Please quote only the lines that start at the one with "L1_ffn_b1: float32 [8, 512]" and go on to the last line of the data, both ends kept.

[RECORDS FOR THIS TASK]

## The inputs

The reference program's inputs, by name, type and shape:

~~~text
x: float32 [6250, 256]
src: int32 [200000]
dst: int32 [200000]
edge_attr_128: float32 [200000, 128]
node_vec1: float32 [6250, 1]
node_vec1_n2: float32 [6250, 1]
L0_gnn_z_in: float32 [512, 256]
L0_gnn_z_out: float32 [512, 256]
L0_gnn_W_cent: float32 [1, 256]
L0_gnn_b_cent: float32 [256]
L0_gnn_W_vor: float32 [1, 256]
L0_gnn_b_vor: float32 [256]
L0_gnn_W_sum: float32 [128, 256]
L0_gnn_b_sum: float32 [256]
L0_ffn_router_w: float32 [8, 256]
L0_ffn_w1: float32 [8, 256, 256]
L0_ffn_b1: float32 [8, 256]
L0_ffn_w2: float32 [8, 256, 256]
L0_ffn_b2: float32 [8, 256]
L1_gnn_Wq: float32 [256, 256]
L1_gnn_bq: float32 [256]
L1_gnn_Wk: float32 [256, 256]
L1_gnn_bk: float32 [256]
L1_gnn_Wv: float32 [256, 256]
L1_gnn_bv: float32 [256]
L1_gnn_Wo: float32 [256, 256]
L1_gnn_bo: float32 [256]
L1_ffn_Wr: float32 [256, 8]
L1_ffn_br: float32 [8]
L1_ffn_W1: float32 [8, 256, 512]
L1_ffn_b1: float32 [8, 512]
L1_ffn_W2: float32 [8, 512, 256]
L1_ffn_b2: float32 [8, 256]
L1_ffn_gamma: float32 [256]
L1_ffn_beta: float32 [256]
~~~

[/RECORDS FOR THIS TASK]

• **SOLVED PROBLEM**
L1_ffn_b1: float32 [8, 512]
L1_ffn_W2: float32 [8, 512, 256]
L1_ffn_b2: float32 [8, 256]
L1_ffn_gamma: float32 [256]
L1_ffn_beta: float32 [256]
~~~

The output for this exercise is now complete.